Meta, nor anyone else doesn’t have a license to do anything they wish according to EU law - we don’t have wildcard copyright assignments - you need to specify the fields in which a person grants the copyright. Exatly for the reason that when a new tech is invented, the original author may decide to not grant the copyright for that field, or grant it to someone else.

That is, each legally binging copyright assignment needs an enumeration of fields, like radio, tv, streaming and so on, and when a new field appears the copyright belongs to the original author by default. And statements like “in all fields current and future” are not legally binding.

There is no such thing as “people signed copyright to Meta so Meta can use it in whatever fashion”.

You can read an exercept of Meta’s ToS here - these ToS do not allow them to train models based on the content people publish. https://www.quora.com/When-I-post-a-photo-on-Facebook-or-Ins...

ehnto · on June 17, 2024

Privacy is another, if they are training with chat messages in a sense it "knows" the information in your chat. Data exfiltration would be really interesting in this space, a weird blend of tech and social engineering.

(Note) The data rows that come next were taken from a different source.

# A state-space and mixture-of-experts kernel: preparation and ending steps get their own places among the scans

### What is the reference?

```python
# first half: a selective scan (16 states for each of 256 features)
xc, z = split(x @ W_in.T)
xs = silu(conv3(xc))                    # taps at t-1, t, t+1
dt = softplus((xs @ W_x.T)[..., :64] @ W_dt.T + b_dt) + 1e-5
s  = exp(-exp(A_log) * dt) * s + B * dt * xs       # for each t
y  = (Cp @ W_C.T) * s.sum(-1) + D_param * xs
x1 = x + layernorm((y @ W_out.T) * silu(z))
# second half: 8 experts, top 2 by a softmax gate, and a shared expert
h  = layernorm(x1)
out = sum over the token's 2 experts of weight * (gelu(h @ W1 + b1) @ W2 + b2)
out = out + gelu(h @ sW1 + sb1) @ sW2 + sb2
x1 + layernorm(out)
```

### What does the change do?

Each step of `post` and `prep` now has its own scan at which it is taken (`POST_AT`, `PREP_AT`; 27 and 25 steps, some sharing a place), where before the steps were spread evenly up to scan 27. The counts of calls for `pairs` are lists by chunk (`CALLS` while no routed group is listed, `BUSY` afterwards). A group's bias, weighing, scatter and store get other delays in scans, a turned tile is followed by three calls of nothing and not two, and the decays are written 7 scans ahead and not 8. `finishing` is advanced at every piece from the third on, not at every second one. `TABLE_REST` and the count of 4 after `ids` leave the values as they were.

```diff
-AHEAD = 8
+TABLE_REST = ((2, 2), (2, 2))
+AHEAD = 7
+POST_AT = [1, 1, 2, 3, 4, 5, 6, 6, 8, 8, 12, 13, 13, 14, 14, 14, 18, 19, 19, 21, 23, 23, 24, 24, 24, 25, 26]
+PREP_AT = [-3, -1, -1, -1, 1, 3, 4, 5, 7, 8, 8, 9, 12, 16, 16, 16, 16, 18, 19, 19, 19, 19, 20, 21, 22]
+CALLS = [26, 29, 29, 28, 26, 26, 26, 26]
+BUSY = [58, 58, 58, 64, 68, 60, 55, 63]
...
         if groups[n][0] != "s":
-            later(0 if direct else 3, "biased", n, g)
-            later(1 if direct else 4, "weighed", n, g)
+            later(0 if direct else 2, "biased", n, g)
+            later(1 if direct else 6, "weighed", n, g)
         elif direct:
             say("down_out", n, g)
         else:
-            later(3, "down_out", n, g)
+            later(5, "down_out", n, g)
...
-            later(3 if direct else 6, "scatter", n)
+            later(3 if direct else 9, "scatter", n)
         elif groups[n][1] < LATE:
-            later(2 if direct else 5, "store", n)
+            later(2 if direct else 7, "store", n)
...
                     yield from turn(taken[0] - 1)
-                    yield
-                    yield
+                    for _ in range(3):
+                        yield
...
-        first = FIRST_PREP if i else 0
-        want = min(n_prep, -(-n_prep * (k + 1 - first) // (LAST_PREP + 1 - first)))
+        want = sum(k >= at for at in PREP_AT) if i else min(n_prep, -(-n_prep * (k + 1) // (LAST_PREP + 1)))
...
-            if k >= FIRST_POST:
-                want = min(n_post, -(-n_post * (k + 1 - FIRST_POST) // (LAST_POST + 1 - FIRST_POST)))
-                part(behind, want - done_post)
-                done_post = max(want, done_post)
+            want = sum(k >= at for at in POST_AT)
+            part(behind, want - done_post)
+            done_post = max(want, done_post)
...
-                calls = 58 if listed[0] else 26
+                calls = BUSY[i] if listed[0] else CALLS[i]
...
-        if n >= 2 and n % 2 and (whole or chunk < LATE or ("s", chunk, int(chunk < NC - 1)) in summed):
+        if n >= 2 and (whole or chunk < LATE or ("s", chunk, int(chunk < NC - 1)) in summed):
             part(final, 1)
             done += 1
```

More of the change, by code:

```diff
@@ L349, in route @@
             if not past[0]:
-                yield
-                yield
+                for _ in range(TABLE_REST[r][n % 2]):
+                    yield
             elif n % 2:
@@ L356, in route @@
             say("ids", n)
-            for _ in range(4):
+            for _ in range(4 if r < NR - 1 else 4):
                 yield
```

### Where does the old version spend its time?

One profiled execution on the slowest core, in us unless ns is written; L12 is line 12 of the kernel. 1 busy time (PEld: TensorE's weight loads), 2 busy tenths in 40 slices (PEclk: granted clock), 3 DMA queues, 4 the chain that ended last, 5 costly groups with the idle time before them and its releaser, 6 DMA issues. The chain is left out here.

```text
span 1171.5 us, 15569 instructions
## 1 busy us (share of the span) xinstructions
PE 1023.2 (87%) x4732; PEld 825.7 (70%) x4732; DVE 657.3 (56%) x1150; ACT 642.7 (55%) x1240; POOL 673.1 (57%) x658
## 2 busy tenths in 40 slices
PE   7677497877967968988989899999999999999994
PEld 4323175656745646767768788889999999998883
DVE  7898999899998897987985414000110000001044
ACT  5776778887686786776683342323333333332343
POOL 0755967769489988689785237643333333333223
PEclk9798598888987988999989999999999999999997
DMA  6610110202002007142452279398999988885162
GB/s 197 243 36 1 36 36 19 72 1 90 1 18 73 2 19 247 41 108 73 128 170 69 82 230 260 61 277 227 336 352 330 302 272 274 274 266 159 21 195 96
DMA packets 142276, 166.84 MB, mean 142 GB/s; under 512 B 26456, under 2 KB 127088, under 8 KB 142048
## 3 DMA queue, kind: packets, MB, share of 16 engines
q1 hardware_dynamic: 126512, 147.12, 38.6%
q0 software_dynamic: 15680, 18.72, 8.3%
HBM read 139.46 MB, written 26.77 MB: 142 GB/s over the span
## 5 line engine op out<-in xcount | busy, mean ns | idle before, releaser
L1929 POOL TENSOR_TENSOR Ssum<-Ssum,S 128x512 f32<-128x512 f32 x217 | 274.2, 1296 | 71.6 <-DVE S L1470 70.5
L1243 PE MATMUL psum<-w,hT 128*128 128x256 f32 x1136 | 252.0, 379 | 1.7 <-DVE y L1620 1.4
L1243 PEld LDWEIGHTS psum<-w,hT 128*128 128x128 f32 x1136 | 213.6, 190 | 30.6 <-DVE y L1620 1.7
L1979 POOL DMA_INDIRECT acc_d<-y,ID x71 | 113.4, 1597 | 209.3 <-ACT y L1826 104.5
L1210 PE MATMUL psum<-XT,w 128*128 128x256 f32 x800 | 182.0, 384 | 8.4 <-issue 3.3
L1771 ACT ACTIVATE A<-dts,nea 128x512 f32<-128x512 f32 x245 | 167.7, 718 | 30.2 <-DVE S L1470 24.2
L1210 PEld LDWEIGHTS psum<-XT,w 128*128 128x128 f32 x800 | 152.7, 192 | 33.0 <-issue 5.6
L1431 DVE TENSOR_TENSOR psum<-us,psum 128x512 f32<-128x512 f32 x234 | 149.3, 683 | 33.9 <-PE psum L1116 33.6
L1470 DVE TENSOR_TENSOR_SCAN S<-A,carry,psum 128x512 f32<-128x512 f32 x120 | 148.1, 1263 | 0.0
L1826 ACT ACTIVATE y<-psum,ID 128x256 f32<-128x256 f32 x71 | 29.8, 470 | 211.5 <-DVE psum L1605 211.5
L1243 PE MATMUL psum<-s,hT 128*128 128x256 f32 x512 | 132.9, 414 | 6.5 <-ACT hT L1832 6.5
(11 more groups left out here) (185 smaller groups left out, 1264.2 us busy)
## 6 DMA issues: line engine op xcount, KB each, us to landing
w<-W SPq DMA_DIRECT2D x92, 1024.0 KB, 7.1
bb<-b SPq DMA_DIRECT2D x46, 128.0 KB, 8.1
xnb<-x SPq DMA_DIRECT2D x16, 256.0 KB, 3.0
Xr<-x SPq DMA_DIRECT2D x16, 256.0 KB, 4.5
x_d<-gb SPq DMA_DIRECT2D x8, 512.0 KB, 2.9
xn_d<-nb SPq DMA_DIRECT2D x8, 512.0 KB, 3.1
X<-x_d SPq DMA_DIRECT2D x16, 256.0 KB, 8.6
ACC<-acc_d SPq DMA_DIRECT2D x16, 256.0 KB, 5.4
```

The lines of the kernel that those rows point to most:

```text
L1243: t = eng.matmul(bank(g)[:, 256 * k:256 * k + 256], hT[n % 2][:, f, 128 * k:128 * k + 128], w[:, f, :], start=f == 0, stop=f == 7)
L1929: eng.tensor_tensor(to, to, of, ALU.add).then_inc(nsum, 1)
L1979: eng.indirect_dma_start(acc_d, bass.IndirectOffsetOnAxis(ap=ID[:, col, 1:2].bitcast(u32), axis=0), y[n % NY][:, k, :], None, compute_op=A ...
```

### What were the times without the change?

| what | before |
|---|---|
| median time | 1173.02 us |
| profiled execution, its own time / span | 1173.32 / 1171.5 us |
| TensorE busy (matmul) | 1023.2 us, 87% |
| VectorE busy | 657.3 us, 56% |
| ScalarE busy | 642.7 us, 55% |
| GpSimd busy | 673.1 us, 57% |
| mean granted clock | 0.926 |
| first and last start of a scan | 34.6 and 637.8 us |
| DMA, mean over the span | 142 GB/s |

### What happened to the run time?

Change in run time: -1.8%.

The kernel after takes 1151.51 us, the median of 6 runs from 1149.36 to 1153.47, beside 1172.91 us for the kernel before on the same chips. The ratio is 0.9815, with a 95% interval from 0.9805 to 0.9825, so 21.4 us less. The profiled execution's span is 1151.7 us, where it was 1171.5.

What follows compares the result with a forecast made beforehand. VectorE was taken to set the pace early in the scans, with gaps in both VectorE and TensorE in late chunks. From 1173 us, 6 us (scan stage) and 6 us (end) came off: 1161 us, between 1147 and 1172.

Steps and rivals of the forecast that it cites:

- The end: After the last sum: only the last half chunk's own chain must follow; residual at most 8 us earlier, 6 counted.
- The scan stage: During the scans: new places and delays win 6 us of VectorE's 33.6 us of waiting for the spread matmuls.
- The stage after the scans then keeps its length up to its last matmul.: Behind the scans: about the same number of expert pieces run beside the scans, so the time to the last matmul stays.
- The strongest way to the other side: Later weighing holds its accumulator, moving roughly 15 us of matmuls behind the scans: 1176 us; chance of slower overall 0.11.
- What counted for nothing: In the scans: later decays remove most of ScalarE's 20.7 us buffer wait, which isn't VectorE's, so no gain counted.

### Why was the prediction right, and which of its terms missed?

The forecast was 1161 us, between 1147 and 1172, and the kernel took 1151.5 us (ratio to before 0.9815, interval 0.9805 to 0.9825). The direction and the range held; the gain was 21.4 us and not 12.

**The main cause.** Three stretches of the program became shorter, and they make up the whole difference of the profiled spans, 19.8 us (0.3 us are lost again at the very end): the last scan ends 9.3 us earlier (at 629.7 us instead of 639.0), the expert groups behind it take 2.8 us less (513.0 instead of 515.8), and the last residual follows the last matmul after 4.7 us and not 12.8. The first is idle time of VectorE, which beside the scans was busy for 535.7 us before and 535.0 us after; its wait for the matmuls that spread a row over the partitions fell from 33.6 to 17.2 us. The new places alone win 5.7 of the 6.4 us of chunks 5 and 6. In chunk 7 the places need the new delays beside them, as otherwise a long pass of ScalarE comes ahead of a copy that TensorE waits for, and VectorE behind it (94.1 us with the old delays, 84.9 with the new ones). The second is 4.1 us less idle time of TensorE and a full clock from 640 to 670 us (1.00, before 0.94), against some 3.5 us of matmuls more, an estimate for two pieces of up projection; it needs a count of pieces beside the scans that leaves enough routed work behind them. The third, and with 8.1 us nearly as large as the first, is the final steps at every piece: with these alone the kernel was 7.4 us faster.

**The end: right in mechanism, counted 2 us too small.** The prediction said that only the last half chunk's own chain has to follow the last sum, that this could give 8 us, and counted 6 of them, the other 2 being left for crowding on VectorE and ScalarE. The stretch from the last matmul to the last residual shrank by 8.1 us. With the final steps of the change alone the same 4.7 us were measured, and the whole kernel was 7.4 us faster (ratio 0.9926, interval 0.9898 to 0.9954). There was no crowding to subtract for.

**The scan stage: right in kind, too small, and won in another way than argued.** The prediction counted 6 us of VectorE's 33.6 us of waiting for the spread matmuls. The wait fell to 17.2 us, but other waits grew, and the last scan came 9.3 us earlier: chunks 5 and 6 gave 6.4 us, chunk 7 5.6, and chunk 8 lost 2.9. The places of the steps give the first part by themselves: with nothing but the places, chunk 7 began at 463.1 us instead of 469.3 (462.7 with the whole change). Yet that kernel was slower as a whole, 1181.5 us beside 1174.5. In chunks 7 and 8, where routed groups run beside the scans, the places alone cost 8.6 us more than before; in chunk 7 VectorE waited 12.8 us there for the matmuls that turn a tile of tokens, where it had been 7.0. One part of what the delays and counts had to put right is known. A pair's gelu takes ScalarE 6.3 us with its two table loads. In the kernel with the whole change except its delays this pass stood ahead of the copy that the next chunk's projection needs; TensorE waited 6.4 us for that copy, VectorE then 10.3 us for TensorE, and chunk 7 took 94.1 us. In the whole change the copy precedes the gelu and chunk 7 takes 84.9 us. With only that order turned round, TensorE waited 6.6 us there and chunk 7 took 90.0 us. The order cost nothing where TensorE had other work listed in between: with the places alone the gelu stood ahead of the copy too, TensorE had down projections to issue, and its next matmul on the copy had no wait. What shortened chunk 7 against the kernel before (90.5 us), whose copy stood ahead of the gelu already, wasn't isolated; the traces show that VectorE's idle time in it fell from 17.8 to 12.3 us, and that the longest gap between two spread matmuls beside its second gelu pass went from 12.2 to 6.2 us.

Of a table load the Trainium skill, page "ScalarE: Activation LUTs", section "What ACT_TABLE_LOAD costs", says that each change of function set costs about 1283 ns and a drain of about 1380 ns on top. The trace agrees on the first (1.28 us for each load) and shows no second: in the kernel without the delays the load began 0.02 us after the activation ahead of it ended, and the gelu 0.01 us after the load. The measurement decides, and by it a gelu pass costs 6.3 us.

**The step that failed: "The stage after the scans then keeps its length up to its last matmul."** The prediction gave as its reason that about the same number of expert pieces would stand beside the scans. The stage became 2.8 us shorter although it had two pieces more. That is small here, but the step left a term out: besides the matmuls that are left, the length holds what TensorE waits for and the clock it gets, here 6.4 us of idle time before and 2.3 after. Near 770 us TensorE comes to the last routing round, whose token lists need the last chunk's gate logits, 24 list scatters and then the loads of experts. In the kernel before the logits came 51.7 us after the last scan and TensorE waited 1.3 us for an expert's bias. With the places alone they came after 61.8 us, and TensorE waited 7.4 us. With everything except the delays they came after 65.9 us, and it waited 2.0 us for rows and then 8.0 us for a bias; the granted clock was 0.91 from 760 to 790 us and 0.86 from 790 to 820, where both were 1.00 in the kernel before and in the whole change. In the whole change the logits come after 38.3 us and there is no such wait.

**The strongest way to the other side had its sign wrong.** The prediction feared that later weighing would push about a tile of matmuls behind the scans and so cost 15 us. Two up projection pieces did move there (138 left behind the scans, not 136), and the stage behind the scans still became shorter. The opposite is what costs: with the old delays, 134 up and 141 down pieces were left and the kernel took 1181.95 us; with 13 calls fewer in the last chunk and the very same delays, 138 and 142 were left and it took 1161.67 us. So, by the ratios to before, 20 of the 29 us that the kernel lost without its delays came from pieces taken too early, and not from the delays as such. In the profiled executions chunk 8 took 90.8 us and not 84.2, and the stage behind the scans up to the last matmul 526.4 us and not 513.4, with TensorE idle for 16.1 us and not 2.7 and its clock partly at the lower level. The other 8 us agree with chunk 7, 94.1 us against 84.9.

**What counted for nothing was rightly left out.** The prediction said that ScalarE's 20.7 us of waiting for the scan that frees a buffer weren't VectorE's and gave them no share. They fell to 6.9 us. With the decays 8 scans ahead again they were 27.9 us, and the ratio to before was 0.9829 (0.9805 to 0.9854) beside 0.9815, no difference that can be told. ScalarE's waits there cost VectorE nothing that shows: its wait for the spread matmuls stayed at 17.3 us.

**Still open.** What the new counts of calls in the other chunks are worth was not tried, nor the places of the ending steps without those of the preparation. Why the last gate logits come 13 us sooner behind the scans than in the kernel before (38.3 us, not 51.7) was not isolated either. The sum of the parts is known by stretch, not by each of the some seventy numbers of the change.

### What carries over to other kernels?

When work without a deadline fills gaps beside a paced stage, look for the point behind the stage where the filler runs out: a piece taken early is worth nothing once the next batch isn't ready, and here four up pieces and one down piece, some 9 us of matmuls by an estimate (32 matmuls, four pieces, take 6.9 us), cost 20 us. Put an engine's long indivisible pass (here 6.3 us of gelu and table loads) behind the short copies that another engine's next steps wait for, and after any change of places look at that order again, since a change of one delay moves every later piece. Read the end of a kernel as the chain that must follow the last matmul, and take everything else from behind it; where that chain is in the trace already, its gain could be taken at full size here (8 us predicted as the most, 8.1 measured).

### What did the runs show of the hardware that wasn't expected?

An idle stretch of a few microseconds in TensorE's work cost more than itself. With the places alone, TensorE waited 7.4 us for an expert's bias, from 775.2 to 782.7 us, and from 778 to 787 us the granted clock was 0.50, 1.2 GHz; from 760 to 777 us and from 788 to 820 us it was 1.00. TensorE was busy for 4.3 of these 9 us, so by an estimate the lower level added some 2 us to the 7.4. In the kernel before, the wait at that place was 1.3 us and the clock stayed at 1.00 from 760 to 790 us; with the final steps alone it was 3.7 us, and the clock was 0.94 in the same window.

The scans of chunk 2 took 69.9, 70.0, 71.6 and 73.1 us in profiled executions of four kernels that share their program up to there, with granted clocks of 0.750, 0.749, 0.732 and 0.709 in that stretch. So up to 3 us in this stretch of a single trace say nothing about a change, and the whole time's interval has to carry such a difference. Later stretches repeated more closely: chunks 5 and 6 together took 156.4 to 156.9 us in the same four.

I don't really care about the money but as a society we should care a lot about such a blatant heist of personal effort. For many their words online are their works of the day, it's not at all fair for a company to take that and use it, and even more insidious that it will be used to replace the people who created those works.

stavros · on June 17, 2024

But this is about FB posts, not personal writings, for example. Meta owns your FB posts, don't they?

ehnto · on June 19, 2024

I don't think it is fair to assume your average person understands that their personal rants are ending up in an LLM/Publically accesible AI, even if the T&Cs say they can.

That's what the fuss is about I guess, we are working out the ethics our societies will accept on a pioneering front of technology. I don't think Facebook gets away on the letter of the law this time, they will need to adjust to new regulations as we decide on what's ethical.

prasoonds · on June 17, 2024

The article very clearly mentions training on your public posts.